陸奥のしのぶもぢずり誰ゆゑに乱れそめにし我ならなくに 河原左大臣
『伊勢物語』初冠の和歌の訳
それぞれの現代語訳です。
陸奥のしのぶもぢずり誰ゆゑに乱れそめにし我ならなくに
現代語訳:みちのくの 摺り衣のしのぶもぢずりの模様のように、あなたではない他の誰のために心が乱れはじめる私ではないのに
春日野の若紫のすりごろも しのぶの乱れ限り知られず
現代語訳:春の野の紫草で染めた衣のしのぶもぢずりのではないが、あなたをしのぶばかりに心の乱れは限りもないものです
『伊勢物語』 初冠の和歌の意味
これらの和歌の意味を詳しく理解するには、伊勢物語の内容を知る必要があります。
伊勢物語 初冠のあらすじ
初冠(ういこうぶり)部分のあらすじは以下の通りです。
「初冠」とは
初冠(ういこうぶり)とは、貴族社会の男子の成人式のこと。
髪型を成年男子の髪型に改め、冠をかぶることからそのように名付けられました。
伊勢物語の主人公は、初冠を終えたばかり、つまり、成人したばかりの男性が主人公です。
「初冠」内容
初冠のあらすじは、主人公であるある男性が成人して、京都から奈良へ鷹狩りに行ったとき、若くて美しい姉妹を見て恋してしまい、その気持ちで心が乱れて、その場で着ていたしのぶずりの狩衣の裾を切って和歌を書いて贈ったというものです。
この和歌2首が此処で解説する2つの和歌になります。
その和歌を1首ずつ解説します。
初冠の和歌の意味1「春日野の」
春日野の若紫のすりごろも しのぶの乱れ限り知られず
の和歌の意味は、まずこれが詠まれたのが、狩の場である屋外であったこと、それが「春日野」です。
春日山や春日野は平城京の官人の野遊びの地でした。
男女両方が皆で狩りに出かけたイベントで男性は狩り、女性は野草を摘んだりしていたとされます。
すりごろもの意味
また、紫は高貴な人の身にまとう染め物の色で、紫の染料を採る紫草が生えているところは貴族の管轄であり、そこが同じく狩猟地でもありました。

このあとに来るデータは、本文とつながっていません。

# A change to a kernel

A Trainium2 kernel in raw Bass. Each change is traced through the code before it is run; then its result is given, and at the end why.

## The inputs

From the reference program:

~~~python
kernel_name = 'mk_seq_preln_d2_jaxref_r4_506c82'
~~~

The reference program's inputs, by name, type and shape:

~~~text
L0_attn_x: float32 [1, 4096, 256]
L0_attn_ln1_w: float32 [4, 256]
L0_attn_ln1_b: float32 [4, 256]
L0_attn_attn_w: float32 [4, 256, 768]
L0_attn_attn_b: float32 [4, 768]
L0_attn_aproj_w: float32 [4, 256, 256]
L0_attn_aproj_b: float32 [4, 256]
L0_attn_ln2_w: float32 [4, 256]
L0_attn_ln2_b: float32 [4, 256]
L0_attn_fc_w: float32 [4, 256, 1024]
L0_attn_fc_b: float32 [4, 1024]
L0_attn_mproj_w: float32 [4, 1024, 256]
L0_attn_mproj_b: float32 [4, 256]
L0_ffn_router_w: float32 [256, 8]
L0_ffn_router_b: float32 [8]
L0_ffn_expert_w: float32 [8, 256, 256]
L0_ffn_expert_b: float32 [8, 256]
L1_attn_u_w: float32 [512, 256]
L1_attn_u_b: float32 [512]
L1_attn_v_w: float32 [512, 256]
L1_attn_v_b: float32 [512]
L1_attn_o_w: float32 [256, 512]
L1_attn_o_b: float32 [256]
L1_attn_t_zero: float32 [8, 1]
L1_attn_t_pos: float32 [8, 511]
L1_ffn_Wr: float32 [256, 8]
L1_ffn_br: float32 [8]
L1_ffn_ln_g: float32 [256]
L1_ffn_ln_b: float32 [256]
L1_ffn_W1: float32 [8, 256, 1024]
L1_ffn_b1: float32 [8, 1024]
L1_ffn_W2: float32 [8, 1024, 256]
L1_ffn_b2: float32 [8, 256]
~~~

なので、「春日野の若紫」となるわけですが、若紫というのは、歌を送った姉妹の比喩でもあります。
その「すりごろも」は紫草を使った着物で、主人公の男はこの着物を着ていたのです。
屋外で歌を書くものがなかったのでそれをさっとは破って、そこに歌を書いて渡した、その染め物の生地です。

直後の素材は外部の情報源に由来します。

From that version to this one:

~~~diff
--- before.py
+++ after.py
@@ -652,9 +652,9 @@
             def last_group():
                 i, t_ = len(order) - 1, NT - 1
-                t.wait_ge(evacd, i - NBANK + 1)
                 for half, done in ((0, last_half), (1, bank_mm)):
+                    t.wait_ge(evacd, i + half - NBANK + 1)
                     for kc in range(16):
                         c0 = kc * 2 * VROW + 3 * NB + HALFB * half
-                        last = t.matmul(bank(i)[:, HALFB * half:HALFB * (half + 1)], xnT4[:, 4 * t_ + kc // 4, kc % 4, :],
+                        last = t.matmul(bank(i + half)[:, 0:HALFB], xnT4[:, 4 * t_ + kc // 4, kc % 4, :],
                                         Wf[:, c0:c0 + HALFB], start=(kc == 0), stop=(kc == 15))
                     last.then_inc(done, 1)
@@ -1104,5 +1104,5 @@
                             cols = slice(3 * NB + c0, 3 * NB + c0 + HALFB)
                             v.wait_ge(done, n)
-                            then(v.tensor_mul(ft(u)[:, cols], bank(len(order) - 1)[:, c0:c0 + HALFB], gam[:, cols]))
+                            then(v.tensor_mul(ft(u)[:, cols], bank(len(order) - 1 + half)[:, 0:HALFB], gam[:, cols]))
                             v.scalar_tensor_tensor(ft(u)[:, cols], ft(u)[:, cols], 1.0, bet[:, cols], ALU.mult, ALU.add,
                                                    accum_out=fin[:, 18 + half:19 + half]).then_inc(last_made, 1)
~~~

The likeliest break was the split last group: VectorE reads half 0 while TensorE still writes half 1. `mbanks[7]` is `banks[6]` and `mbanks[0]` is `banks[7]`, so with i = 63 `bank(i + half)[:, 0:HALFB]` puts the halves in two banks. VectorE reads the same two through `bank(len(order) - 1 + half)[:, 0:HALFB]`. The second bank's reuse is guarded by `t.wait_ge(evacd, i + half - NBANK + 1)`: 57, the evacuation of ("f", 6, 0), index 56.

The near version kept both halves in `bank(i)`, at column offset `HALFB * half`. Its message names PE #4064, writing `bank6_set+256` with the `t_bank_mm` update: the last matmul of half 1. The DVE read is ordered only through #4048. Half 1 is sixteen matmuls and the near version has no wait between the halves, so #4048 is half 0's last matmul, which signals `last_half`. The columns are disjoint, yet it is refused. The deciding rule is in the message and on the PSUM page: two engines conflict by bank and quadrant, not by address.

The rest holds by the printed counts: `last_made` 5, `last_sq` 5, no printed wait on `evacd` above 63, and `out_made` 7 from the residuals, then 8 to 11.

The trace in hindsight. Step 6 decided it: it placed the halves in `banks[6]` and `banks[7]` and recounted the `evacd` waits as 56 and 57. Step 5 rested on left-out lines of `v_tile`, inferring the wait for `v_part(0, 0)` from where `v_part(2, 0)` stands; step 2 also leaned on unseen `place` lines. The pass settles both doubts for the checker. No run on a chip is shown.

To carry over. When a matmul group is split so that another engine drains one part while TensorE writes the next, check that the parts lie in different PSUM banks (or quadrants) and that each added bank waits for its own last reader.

その布地の染めの一種 「しのぶ」は染料として使われた「しのぶ草」のこと。
漢字は「信夫摺り」です。
「春日野」に続く「若紫のすりごろも しのぶ」という部分は、この染め物のことをいっているのです。
「しのぶ」の掛詞
またこの「信夫摺り しのぶずり」のしのぶは、「偲ぶ」の掛詞になっています。
偲ぶの意味は、心引かれて、思いをめぐらすこと。
つまり、「あなたに恋をしている」ということです。
序詞
春日野の若紫のすりごろも しのぶの乱れ限り知られず
さらにこの歌には序詞が使われており、「春日野の若紫のすりごろも 」の部分が序詞です。

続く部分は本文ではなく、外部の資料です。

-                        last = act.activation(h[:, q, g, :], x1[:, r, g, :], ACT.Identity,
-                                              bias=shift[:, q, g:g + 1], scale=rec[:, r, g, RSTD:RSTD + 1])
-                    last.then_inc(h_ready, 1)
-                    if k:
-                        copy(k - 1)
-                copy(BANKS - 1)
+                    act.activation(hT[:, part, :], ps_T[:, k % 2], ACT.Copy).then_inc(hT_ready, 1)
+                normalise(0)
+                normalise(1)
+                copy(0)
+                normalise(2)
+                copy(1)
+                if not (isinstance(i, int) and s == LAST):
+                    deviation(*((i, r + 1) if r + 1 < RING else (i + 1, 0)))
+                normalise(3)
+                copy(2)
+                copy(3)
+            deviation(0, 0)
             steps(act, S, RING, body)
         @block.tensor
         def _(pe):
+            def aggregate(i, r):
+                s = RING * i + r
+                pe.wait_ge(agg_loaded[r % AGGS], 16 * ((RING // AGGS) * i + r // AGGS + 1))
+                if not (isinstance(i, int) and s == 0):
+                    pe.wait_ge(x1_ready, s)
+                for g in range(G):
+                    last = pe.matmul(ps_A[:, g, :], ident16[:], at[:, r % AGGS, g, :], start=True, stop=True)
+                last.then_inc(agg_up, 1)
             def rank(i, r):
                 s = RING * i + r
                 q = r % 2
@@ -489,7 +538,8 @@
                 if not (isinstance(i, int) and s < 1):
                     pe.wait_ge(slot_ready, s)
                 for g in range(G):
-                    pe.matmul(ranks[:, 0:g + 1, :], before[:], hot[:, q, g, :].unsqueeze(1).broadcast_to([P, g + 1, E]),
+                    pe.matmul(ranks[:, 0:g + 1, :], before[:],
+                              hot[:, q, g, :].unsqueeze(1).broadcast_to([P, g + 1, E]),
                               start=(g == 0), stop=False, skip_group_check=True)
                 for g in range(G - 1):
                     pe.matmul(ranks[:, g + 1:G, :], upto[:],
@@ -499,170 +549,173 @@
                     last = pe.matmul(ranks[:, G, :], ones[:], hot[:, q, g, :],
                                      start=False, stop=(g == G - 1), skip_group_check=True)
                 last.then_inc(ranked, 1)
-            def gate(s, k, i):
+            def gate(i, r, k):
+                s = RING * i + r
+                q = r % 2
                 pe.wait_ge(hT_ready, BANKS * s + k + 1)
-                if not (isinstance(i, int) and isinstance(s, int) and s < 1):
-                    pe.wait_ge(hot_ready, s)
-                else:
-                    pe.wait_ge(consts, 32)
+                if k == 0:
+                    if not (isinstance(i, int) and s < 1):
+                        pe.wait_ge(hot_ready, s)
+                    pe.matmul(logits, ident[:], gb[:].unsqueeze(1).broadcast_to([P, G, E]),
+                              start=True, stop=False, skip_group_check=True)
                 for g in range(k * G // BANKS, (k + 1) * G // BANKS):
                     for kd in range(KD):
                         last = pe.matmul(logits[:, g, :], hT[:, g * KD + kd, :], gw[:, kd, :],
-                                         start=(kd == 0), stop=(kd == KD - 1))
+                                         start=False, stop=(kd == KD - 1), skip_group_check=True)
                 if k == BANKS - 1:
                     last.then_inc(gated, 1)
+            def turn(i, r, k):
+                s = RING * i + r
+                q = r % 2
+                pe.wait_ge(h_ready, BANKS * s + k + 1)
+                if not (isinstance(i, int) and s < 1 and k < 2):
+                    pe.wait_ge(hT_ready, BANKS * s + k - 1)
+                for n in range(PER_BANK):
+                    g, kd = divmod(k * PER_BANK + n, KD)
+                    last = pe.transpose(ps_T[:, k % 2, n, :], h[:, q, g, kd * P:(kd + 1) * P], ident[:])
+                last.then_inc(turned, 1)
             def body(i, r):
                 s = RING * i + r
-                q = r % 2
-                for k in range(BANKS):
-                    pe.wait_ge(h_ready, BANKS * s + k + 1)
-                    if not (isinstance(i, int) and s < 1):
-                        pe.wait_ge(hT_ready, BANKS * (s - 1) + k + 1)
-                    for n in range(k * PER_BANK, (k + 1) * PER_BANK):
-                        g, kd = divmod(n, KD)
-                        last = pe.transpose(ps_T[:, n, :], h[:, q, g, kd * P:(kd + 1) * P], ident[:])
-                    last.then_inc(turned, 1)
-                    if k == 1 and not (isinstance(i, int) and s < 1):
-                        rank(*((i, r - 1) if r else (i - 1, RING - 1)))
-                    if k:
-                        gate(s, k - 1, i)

このしのぶずりは模様を入れるためにまだらに染めてある。その模様のように心がそうなってしまった、と自分の恋心を視覚イメージとして表しているのです。
「あなたに恋したために心が乱れています」というのが、歌を送る目的の部分であり、それ以外は恋心を比喩的に表している部分です。
本歌取り
この歌は、次の歌の源融(河原左大臣)下の歌を本歌取りをして作られたとされています。
初冠の和歌の意味2「陸奥の」
陸奥のしのぶもぢずり誰ゆゑに乱れそめにし我ならなくに
もう一首相手に贈られたのがこちらの歌です。
「陸奥のしのぶもぢずり」の部分は上の歌と同じで、「しのぶずりのようなみだれた心」として、心を視覚イメージ化しています。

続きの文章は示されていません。